Fastest way to iterate over a 3-D grid for heat transfer

Hi,
I’ve a 3-D rectangular grid and I want to iterate over the grid working out the heat flows between all of the elements. I’ve currently got this as a grid and we using a Dim3 to iterate over each member and I calculate the heat loss between the six nearest neighbours and the central point. The downside of this is that I calculate the heat flow for each element twice and it would be great if a single block’s threads handled all of the grid positions near those of the other grid positions to limit the amount of fetching to each block. There’s also a lot of if statements to handle the edge conditions.

I’ve tried to work on a new system where each thread iterates along one direction in the block calculating the heat flows in the direction, with heat moving to grid location n+1 being equal to heat leaving grid location n. I then repeat this for each of the three directions.

In both cases I double-buffer the values so I write the values to a new array and then swap the pointers back at the end of the timestep.

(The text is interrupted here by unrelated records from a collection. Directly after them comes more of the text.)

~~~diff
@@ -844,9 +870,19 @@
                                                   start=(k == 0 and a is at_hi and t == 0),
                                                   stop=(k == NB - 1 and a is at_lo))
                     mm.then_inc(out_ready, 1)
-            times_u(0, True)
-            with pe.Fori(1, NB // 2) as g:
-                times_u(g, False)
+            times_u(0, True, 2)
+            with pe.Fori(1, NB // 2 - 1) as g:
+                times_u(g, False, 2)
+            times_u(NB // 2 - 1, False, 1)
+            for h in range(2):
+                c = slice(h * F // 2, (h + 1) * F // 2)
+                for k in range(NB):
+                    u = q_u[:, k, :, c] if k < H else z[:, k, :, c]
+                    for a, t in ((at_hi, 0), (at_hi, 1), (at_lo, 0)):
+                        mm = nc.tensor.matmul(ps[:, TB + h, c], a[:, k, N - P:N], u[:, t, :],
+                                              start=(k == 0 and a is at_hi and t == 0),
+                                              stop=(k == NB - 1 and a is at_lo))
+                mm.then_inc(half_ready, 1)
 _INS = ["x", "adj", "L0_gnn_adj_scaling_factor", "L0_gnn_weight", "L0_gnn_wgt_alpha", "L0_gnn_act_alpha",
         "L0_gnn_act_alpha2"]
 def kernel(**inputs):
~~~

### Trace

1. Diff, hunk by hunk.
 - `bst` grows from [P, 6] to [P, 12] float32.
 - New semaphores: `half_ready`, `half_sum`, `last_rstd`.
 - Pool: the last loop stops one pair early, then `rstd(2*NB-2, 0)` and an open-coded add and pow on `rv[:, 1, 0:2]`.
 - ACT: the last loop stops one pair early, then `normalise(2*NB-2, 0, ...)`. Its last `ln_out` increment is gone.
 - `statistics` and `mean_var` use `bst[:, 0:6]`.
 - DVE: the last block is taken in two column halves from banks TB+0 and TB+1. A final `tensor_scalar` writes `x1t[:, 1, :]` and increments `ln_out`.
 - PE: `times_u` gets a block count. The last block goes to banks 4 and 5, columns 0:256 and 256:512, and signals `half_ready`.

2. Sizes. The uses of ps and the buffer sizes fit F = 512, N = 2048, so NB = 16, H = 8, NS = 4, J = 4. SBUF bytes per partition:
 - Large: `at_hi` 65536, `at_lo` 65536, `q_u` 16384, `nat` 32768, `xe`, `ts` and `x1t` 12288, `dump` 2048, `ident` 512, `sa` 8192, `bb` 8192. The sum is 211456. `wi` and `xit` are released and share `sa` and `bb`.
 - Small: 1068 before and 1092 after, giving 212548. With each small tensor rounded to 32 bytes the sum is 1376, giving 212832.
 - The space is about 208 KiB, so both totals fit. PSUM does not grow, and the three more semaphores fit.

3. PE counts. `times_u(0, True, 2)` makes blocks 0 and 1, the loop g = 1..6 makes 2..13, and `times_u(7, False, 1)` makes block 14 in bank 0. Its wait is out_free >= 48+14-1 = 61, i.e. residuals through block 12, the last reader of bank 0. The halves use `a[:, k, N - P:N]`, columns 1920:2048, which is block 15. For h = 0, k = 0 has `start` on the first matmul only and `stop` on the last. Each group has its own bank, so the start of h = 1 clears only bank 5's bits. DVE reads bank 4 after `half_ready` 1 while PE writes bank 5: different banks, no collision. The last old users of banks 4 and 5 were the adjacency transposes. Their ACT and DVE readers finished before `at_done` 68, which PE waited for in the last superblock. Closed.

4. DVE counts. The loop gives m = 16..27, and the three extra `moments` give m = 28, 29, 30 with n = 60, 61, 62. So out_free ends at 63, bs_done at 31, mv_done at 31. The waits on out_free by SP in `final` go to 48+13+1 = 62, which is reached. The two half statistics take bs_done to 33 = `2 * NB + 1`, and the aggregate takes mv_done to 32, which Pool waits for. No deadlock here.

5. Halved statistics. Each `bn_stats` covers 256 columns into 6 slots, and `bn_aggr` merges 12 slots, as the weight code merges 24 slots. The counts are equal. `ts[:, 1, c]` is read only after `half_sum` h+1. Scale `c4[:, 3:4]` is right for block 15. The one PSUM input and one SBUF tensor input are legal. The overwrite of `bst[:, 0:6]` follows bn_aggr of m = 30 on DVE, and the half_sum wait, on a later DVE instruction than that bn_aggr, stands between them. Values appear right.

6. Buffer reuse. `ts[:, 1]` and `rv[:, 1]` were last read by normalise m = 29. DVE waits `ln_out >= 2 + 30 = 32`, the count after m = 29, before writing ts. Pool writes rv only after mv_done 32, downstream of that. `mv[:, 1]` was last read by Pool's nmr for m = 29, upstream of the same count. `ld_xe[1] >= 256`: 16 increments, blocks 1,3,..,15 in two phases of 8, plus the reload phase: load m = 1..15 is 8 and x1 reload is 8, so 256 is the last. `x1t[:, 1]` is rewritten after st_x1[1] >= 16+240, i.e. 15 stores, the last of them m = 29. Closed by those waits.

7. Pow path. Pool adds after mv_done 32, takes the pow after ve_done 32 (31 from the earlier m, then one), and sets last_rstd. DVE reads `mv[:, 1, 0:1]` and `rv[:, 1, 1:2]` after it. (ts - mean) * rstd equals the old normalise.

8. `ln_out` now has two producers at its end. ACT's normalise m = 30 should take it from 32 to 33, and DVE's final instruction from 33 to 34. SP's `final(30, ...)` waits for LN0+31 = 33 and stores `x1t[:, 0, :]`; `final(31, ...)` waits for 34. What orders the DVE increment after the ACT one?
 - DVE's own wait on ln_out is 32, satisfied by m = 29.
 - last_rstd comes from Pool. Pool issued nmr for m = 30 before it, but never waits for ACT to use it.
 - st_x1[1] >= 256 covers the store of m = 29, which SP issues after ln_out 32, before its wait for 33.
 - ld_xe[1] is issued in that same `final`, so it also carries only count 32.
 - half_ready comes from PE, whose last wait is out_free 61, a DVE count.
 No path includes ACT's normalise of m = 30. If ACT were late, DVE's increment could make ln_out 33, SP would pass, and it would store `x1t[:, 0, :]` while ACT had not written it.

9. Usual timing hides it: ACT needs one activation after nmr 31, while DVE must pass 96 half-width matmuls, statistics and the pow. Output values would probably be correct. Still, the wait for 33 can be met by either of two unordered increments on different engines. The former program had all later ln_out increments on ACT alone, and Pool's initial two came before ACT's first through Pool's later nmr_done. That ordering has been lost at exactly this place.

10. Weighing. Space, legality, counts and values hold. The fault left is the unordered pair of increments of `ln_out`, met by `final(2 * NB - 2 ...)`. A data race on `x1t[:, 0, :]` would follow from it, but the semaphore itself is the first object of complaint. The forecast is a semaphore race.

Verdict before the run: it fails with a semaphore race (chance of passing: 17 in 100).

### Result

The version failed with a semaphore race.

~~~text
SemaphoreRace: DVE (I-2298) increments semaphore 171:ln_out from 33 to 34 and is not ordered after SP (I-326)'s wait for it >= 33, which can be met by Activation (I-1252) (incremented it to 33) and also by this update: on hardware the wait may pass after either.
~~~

I think this has got to be a fairly well studied problem on a GPU so I wanted to know if anyone else knew of the canonical way to solve this problem, running as fast as possible?

Thanks,

The described algorithm should be similar to a 3D jacobi iteration. Maybe you can find some optimized gpu implementations

Is the problem purely memory bandwidth bound or also compute bound?

What is the formula to combine the center element and the 6 nearest neighbours?

As the maximum distance is so small (direct neighbours only) you could calculate e,g, 6*6*3 or even slightly larger blocks within a single thread (having thus much data loaded in registers!) shifting along the dimension with 3 loaded elements.

(You could probably even calculate the heat transfer with more neighbours and weighting without loosing iteration speed, but by using the gained precision being able to reduce spatial and/or time resolution.)